Érase una vez un pobre campesino; estaba una noche sentado junto a la estufa, atizando el fuego, y la mujer se encontraba hilando. Entonces dijo el hombre:

-¡Qué triste es no tener hijos! ¡Aquí hay tanto silencio, y en las otras casas hay tanto bullicio y tanta alegría!

-Sí -respondió la mujer, y suspiró-; aunque fuese uno solo, y aun cuando fuese muy pequeño, hasta del tamaño de un pulgar, me encontraría satisfecha, pues le querríamos de todo corazón.

Y entonces sucedió que la mujer se indispuso, y a los siete meses dio a luz a un niño, que si bien era completamente normal en todo lo demás, no era más grande que un pulgar. Entonces dijeron:

-Es tal como lo habíamos deseado, y ha de ser nuestro hijo querido.

 Y por su tamaño le pusieron Pulgarcito. No escatimaron con él la comida, pero el niño no creció, sino que se quedó tal como era en el momento de nacer; pero tenía una mirada inteligente y pronto mostró ser un niño listo y hábil, al que le salía bien todo cuanto emprendía.

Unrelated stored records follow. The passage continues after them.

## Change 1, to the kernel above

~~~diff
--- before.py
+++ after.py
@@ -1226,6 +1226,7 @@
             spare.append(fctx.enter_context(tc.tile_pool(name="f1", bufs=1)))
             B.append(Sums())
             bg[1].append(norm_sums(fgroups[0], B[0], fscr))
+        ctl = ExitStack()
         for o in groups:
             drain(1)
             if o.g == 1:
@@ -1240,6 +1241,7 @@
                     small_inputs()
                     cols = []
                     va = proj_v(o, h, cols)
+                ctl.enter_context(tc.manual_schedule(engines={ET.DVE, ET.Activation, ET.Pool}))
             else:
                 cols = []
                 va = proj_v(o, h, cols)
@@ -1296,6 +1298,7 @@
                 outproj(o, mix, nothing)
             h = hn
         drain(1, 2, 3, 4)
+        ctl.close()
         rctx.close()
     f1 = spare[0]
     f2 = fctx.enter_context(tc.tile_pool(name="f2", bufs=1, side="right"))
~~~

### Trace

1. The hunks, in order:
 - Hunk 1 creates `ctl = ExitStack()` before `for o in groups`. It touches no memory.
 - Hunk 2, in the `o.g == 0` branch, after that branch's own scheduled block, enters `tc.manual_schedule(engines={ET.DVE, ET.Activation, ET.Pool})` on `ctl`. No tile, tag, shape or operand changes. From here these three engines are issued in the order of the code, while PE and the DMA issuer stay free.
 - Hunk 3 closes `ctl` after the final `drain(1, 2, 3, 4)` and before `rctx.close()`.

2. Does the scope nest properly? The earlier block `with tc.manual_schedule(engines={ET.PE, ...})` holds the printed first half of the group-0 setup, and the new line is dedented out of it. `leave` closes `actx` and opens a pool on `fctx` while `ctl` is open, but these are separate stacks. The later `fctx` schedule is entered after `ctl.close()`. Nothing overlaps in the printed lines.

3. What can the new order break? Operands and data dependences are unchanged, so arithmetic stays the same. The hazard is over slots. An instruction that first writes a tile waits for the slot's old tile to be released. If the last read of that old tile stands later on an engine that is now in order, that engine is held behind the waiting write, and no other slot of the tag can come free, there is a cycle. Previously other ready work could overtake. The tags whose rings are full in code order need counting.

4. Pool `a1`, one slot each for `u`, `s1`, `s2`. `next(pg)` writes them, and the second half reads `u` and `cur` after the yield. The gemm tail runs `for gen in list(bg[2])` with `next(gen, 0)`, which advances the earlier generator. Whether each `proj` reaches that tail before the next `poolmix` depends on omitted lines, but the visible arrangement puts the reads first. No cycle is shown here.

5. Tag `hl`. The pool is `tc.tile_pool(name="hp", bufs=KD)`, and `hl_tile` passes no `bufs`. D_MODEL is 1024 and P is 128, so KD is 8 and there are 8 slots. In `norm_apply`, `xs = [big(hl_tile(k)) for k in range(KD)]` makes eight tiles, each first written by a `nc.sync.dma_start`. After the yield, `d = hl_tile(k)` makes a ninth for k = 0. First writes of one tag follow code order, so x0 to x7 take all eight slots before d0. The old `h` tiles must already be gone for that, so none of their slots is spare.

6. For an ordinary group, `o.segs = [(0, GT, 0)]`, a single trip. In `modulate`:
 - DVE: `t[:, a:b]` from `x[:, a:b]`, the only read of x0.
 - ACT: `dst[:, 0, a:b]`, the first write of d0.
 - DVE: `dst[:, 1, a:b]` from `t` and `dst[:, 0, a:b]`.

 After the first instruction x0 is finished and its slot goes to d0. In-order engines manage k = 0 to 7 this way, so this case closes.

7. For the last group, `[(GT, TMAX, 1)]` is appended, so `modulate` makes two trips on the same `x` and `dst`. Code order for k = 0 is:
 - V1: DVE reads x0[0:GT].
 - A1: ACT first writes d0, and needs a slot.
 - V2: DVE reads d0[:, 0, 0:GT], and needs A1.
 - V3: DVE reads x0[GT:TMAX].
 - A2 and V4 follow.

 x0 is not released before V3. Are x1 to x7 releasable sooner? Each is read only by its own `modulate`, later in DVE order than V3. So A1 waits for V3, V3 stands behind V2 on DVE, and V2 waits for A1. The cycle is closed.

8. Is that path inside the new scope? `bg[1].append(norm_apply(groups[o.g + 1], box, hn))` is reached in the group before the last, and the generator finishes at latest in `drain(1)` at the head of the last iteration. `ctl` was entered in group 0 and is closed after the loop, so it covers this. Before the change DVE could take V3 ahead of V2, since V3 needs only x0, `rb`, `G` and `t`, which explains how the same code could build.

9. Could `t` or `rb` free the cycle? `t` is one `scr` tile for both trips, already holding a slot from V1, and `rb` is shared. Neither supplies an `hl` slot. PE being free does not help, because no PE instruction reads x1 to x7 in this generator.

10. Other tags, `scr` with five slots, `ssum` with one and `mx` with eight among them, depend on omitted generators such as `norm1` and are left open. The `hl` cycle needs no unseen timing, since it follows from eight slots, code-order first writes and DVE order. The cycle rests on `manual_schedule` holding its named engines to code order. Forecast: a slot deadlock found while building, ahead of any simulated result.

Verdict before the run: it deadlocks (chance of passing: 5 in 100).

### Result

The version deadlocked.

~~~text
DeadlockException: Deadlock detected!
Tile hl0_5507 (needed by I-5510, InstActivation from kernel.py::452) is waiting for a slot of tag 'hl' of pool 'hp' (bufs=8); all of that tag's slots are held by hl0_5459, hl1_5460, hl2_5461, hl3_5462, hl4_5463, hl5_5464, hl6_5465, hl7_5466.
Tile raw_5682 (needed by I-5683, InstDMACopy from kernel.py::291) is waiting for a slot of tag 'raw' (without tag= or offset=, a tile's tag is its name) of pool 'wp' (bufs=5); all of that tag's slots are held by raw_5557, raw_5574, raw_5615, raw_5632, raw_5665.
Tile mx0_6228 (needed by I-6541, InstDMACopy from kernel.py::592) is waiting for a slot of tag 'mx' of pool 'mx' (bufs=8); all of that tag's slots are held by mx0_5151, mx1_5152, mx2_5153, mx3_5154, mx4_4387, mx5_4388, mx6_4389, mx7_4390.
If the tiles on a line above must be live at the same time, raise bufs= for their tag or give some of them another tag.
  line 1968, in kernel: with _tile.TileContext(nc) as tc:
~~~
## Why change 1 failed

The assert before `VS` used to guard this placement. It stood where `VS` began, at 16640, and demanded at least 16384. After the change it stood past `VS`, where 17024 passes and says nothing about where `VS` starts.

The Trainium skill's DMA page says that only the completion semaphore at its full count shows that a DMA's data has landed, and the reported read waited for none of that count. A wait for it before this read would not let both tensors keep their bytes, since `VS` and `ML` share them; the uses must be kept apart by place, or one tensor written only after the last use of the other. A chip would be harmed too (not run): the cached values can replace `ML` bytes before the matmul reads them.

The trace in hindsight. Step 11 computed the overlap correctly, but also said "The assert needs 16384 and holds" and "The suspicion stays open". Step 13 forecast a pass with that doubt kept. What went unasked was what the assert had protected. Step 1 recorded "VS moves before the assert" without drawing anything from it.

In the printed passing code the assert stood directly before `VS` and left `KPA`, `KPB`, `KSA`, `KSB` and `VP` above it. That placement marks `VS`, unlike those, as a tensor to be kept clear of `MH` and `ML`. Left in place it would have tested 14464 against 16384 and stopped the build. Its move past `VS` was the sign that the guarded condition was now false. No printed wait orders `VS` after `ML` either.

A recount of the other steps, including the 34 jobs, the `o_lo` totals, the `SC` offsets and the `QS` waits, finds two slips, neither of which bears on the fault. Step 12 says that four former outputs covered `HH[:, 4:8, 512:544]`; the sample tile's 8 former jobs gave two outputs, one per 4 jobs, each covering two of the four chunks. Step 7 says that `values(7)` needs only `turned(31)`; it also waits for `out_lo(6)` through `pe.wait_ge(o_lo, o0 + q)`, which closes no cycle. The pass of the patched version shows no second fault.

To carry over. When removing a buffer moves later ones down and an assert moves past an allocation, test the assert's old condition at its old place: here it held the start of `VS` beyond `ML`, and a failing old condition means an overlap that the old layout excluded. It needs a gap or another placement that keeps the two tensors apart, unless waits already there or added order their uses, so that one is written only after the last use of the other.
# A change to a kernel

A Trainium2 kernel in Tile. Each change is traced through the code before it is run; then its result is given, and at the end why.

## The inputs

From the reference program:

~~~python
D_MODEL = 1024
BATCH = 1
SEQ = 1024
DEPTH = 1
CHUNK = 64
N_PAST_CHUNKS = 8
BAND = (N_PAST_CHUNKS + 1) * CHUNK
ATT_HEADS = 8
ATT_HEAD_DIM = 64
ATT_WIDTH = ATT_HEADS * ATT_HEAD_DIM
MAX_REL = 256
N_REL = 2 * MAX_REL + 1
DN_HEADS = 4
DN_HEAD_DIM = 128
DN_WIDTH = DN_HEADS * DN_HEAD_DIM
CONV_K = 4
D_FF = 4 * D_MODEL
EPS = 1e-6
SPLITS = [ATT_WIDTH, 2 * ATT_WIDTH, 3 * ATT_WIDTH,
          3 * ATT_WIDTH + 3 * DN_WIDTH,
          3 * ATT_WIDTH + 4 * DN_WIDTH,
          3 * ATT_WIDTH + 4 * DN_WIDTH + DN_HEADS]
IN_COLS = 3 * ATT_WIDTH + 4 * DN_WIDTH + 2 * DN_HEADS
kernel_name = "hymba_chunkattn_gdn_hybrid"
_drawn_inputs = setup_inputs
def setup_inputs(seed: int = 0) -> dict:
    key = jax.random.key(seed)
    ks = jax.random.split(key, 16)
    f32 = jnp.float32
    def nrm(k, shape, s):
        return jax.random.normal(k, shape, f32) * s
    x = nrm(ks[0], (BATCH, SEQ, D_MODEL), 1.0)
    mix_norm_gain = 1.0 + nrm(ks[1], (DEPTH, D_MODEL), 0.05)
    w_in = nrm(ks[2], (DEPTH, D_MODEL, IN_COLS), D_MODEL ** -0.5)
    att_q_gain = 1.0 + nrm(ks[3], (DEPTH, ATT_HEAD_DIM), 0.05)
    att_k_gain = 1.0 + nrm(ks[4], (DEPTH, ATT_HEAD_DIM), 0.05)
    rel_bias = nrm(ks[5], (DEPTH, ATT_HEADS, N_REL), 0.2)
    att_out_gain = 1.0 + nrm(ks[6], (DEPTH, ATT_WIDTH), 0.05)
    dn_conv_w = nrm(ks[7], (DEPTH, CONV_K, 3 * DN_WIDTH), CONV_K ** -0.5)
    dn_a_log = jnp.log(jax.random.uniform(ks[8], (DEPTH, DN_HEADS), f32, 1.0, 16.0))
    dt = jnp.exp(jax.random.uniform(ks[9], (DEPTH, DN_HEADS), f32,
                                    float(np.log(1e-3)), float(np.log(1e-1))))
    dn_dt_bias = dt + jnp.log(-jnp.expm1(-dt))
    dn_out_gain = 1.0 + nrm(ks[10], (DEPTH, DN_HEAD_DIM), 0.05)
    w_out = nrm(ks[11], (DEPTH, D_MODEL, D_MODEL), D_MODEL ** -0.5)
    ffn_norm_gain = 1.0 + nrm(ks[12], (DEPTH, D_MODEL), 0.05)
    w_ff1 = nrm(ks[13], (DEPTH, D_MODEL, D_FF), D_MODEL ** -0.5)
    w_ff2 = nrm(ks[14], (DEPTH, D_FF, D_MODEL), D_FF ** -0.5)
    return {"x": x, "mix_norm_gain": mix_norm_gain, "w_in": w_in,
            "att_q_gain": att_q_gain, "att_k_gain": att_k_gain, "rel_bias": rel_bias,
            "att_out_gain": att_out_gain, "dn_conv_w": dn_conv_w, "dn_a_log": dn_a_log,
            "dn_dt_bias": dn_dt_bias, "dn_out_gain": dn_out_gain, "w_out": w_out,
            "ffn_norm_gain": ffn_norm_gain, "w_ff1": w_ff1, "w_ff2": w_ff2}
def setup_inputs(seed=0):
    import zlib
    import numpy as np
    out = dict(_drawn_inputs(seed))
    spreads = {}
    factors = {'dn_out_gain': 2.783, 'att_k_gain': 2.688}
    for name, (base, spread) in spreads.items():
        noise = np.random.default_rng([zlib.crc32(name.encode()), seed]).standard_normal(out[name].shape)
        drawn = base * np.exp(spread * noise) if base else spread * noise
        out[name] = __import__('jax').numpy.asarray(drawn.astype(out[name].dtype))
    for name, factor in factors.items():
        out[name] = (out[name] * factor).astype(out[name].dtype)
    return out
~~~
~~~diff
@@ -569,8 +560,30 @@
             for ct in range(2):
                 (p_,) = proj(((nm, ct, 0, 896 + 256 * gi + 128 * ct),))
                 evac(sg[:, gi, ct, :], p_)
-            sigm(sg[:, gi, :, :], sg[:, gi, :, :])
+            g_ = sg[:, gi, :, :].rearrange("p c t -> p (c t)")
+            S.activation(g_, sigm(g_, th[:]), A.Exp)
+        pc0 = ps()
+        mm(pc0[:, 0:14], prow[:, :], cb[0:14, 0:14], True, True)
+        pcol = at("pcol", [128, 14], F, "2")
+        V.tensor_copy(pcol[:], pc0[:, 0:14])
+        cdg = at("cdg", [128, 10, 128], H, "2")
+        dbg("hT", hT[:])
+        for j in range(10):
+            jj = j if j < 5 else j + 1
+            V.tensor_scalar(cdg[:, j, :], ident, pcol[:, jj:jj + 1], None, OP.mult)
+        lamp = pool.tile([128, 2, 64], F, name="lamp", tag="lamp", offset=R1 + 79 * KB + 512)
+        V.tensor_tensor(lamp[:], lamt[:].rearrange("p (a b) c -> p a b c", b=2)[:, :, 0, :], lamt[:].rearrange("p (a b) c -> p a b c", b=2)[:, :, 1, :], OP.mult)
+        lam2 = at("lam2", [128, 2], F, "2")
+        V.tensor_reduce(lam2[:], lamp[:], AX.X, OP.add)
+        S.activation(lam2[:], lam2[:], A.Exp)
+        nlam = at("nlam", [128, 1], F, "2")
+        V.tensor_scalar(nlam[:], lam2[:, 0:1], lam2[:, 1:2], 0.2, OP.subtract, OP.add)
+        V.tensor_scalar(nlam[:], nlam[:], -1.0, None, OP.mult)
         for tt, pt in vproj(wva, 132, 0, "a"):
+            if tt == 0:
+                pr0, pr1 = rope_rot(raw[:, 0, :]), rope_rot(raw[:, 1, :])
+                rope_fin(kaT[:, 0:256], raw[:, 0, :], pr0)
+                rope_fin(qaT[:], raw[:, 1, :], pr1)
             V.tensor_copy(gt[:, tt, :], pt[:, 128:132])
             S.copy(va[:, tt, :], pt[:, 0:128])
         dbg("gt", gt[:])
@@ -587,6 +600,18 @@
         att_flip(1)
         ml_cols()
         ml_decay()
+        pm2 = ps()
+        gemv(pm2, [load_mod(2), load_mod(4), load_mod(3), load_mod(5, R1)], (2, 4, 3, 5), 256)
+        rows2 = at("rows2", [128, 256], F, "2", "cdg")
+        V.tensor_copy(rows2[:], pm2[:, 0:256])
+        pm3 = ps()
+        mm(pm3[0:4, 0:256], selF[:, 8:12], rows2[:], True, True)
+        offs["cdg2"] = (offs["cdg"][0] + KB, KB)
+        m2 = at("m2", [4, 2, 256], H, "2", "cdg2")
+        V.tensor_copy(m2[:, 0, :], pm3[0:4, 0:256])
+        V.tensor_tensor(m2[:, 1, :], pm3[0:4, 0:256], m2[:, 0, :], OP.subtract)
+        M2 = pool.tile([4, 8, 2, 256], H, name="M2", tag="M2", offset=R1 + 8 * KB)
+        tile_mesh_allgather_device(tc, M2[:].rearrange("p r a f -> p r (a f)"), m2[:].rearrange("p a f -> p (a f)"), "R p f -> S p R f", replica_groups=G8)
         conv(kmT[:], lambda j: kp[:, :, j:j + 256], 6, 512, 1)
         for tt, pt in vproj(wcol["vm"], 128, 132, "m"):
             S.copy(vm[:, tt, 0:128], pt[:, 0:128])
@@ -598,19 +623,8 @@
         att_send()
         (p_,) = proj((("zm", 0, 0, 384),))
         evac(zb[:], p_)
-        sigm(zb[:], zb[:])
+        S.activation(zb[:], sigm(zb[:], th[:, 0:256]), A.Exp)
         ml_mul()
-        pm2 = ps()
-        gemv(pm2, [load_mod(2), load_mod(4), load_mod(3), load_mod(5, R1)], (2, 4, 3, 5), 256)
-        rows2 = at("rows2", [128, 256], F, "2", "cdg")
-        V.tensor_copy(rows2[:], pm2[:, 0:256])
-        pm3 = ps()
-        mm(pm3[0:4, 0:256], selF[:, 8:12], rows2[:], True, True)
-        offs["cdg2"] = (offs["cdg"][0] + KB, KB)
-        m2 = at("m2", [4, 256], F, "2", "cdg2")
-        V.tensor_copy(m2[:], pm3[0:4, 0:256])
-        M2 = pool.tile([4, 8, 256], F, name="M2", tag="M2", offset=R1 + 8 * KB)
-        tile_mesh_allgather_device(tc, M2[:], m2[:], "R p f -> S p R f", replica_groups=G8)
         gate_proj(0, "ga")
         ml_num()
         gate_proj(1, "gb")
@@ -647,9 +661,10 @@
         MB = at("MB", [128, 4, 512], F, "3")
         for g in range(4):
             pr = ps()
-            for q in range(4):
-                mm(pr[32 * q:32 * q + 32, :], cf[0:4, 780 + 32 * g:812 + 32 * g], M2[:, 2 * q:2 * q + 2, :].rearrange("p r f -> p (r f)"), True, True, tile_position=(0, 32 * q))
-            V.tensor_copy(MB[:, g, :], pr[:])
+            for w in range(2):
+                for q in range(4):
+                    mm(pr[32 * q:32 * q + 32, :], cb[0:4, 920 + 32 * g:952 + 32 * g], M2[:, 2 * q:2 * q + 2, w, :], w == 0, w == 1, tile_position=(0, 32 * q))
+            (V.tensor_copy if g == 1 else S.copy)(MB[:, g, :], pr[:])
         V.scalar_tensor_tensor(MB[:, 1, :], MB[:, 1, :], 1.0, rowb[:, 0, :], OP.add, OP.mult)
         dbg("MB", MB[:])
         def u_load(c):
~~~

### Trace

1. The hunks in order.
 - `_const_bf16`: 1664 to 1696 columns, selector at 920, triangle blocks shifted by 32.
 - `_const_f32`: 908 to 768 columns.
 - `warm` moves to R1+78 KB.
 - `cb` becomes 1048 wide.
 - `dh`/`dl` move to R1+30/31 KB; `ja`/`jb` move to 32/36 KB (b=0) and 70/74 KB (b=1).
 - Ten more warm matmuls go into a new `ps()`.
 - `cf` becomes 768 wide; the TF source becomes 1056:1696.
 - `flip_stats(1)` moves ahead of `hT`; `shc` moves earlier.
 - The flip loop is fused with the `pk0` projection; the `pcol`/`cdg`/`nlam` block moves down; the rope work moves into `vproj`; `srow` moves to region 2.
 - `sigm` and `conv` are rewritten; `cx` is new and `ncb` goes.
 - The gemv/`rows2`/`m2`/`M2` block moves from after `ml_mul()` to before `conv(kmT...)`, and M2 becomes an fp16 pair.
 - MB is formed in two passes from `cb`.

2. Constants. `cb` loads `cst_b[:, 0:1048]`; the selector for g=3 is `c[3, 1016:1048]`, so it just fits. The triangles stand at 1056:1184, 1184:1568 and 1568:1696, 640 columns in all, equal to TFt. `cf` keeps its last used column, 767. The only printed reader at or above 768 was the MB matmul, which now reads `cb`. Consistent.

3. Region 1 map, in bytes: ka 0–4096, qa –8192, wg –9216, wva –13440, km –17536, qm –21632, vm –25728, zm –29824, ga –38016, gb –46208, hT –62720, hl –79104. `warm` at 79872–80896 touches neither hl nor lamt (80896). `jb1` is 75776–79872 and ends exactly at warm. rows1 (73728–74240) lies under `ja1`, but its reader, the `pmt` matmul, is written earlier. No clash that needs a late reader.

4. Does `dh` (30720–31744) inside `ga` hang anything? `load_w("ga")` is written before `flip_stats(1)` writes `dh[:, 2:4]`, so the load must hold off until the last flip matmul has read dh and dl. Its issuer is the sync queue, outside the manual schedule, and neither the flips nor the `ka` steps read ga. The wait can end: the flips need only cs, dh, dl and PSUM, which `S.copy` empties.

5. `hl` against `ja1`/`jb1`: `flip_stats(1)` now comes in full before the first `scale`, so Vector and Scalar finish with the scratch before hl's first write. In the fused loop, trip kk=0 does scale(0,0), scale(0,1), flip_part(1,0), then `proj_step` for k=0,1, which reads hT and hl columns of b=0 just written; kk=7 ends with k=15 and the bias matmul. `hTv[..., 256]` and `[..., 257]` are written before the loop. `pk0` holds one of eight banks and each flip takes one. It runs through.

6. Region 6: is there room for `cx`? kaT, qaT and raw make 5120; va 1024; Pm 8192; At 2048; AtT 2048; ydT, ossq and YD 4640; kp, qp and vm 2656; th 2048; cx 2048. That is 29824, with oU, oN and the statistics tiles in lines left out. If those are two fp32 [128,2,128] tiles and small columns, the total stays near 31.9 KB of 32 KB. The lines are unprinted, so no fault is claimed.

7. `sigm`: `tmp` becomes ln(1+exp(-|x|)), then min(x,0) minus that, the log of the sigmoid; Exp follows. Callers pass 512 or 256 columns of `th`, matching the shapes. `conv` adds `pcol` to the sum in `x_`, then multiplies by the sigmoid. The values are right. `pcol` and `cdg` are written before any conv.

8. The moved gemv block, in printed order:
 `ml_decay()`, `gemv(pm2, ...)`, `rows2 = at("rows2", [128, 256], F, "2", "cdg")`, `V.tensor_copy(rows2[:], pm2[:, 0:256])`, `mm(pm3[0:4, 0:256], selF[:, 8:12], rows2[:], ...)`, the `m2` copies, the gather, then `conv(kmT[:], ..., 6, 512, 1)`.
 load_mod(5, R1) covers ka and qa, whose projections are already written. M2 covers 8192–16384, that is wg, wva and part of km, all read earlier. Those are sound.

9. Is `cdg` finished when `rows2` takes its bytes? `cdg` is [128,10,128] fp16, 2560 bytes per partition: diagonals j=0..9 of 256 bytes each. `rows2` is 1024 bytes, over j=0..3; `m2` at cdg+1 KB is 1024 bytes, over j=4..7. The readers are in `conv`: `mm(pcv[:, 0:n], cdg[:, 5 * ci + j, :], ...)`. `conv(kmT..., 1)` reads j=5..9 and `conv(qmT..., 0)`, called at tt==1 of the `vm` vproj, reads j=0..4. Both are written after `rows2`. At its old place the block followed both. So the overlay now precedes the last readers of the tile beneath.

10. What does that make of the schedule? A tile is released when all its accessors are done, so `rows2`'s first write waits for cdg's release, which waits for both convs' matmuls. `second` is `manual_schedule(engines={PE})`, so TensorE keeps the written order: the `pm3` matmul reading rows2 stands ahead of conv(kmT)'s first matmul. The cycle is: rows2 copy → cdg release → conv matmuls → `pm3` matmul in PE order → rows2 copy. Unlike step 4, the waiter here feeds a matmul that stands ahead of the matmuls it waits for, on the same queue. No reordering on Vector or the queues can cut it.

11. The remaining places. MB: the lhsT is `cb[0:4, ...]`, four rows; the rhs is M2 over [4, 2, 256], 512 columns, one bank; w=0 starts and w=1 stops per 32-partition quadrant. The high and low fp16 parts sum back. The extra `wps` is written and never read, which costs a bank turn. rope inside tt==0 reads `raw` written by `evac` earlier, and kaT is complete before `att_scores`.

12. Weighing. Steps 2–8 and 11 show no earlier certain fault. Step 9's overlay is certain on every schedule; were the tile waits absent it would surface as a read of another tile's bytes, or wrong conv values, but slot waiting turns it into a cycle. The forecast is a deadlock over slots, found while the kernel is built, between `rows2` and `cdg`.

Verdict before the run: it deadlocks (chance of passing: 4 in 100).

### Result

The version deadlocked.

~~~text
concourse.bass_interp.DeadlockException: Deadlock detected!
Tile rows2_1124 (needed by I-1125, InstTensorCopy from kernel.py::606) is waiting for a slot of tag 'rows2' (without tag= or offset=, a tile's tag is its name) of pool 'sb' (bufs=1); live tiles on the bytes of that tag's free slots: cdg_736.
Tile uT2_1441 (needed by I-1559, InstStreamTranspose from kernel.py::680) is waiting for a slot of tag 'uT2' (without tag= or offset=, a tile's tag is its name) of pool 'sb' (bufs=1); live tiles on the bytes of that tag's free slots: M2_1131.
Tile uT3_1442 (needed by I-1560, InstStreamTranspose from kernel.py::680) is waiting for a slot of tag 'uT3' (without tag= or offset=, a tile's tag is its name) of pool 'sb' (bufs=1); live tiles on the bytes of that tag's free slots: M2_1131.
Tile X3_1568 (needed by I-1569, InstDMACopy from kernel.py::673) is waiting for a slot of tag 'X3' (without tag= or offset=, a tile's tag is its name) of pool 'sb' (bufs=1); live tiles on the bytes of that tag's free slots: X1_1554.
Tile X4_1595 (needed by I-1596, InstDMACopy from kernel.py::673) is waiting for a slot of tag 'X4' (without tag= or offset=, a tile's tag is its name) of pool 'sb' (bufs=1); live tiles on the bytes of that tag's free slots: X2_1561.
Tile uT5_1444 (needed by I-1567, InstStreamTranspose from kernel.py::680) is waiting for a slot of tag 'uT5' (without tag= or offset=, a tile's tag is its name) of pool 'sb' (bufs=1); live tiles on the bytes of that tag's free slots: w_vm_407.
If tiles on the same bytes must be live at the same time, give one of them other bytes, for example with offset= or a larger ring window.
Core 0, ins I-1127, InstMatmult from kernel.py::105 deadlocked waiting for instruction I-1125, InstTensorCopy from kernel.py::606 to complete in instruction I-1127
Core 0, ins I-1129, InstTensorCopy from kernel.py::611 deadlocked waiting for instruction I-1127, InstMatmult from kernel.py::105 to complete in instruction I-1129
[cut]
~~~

Un día que el campesino se disponía a ir al bosque por leña, se dijo para sus adentros:

-Quisiera que hubiese alguien que me trajese el carro.

-¡Oh!, padre -exclamó Pulgarcito-, ya te llevaré yo el carro; Puedes confiar en mí, en el momento oportuno lo tendrás en el bosque.

El hombre se echó a reír v dijo:

-¿Cómo ha de ser posible? Eres demasiado pequeño para llevar de las bridas al caballo.

-No importa, padre; si madre lo engancha, yo me colocaré en la oreja del caballo y le iré diciendo al oído por dónde ha de ir.

-Bien -replicó el padre-, vamos a probar una vez.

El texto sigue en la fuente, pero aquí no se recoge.